LT: There are no rules. Rather, there are suggestive things. Generally, if you are fairer, you use softer colors. On the flip side of that, I like to see someone who is very fair and blond go with a bolder lip. It's all about your attitude and how you feel best.
eHow: How are colors broken down?
LT: This is where there are so many options. One example is gray. Certain grays can be neutral, while others are considered a bold color. Same with yellow. Would a woman with fair skin and blond hair wear a bold marigold yellow? Probably not. She would pick something a little bit softer, with a champagne tone. Now, someone with medium skin tone could rock a very bright, bold yellow. However, don’t put too many parameters on it.

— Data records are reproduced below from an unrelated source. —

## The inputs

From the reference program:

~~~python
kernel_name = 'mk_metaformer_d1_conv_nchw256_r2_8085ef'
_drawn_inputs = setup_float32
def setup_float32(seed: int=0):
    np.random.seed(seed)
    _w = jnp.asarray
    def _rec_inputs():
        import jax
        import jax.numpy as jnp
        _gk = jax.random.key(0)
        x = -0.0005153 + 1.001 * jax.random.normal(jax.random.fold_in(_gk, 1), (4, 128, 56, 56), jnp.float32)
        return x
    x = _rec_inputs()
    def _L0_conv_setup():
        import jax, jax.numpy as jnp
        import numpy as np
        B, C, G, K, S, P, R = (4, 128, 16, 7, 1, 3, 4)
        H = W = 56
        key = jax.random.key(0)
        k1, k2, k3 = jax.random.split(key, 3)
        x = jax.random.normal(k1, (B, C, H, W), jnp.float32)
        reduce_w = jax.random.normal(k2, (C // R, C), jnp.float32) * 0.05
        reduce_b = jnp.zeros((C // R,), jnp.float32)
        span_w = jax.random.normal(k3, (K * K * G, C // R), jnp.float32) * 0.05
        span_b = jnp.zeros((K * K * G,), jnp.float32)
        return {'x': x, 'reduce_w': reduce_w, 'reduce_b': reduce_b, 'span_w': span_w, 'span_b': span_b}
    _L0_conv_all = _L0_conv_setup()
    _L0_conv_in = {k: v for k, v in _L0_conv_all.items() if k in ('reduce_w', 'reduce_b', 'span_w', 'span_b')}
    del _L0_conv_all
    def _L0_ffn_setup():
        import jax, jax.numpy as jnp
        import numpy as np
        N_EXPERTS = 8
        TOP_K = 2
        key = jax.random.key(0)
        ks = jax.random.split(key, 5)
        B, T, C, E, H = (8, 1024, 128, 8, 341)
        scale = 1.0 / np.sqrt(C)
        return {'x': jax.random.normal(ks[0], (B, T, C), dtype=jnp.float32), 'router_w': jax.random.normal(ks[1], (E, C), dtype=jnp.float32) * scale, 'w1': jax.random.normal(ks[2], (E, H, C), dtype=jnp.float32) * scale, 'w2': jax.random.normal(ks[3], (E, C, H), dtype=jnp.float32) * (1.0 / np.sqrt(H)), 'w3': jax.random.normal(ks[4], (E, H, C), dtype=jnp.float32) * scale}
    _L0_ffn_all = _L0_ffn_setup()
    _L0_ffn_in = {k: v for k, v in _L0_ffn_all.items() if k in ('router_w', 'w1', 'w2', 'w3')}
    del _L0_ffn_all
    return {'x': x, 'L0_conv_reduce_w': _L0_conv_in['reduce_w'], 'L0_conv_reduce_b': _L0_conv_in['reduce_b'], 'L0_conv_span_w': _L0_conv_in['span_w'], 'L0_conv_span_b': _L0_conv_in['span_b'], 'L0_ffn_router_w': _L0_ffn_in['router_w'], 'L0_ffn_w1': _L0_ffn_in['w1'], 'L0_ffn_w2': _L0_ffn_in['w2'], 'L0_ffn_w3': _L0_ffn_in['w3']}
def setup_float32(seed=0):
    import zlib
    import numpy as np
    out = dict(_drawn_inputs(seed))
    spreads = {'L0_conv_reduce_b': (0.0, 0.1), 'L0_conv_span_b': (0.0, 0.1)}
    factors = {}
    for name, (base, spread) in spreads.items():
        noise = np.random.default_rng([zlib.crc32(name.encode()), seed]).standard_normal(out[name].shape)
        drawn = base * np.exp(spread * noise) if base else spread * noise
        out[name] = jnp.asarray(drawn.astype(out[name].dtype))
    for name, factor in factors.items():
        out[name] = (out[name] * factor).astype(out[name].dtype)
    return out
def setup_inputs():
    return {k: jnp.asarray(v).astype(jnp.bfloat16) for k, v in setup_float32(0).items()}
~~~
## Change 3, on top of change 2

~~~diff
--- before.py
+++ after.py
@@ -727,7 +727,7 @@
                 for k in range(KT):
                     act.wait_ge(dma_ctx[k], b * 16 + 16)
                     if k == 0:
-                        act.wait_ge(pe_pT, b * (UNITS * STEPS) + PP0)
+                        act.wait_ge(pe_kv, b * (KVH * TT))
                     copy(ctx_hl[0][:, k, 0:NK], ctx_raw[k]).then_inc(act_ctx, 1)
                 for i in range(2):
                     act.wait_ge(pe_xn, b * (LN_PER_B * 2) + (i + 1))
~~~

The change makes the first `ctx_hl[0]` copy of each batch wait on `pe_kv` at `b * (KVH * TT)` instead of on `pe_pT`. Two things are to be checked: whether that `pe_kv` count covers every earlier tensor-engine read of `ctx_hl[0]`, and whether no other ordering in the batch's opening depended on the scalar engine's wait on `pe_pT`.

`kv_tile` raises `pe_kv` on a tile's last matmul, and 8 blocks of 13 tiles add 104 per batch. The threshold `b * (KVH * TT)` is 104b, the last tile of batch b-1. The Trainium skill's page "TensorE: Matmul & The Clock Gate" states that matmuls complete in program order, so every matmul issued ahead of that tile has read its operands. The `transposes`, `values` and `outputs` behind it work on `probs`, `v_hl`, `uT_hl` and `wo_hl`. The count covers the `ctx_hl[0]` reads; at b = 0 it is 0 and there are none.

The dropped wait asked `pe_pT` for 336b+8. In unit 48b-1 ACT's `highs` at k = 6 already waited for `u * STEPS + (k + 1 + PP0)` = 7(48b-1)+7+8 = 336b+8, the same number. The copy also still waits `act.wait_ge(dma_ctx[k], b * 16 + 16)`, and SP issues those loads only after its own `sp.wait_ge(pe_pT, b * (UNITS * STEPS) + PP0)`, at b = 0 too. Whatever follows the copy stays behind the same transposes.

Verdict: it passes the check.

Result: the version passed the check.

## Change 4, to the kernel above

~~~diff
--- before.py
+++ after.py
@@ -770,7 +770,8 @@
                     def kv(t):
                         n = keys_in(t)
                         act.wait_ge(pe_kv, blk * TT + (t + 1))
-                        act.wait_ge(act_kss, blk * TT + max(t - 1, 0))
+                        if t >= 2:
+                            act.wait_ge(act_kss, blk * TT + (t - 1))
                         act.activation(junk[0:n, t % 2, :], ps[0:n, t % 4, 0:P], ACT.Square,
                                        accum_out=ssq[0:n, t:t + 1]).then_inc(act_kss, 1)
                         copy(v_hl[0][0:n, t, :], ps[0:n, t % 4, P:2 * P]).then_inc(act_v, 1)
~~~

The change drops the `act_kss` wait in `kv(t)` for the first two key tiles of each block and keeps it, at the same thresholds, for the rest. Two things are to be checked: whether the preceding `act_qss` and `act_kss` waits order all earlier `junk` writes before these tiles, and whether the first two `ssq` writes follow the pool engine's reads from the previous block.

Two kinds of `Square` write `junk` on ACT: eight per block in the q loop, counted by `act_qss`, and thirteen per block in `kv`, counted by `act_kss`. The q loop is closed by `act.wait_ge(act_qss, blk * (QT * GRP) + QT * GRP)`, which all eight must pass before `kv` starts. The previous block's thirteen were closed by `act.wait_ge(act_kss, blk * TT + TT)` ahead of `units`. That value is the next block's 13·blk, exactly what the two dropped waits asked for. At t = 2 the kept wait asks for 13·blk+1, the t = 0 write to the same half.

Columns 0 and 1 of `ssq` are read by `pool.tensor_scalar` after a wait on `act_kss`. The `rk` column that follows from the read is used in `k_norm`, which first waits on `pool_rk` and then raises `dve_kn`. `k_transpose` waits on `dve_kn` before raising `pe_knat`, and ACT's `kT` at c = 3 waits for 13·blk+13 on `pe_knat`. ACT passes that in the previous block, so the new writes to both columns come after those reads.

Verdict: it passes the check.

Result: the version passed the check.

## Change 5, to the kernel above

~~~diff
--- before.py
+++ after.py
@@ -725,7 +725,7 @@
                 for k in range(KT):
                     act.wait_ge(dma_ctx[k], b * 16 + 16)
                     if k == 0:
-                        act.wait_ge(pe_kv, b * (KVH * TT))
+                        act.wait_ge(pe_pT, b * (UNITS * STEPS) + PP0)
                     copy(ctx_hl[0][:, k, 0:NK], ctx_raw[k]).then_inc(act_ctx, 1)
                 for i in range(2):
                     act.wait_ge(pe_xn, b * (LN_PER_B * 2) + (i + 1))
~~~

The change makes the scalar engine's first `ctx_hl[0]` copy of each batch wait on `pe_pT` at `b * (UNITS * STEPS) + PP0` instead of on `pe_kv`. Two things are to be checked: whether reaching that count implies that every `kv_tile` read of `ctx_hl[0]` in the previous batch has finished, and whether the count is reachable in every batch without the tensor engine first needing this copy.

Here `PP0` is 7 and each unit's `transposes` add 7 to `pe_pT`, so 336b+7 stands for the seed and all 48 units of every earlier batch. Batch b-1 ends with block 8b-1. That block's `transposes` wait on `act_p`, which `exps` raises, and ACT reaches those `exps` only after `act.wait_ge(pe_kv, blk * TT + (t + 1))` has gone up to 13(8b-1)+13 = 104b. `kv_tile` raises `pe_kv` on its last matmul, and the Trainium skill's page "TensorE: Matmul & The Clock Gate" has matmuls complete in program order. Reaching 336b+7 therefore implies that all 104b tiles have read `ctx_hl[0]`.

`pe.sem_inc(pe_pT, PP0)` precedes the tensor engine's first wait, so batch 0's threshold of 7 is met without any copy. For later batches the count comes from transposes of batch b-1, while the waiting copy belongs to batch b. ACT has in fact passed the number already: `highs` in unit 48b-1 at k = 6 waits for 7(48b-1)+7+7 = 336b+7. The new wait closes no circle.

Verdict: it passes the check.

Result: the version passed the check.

If you over-categorize this, you almost lose the thing that makes makeup fun, which is playing with colors.
eHow: With so many options, how do you shop for makeup without spending a fortune on products that won’t look good on you?
LT: There are several things you can do. If you have fair skin, start with colors that are softer and build up to bold colors. Also, start with one area of your face. Perhaps it’s an eyeliner or maybe something for your lips. Women with deeper skin tones have more options to explore deeper, richer colors like rust, orangey gold or even true gold. Also, it’s fortunate that we have drugstores where you can get budget-friendly brands. Another option: Instead of trying a blue in a $35 eye shadow, start with a liner that is less expensive in the same tone.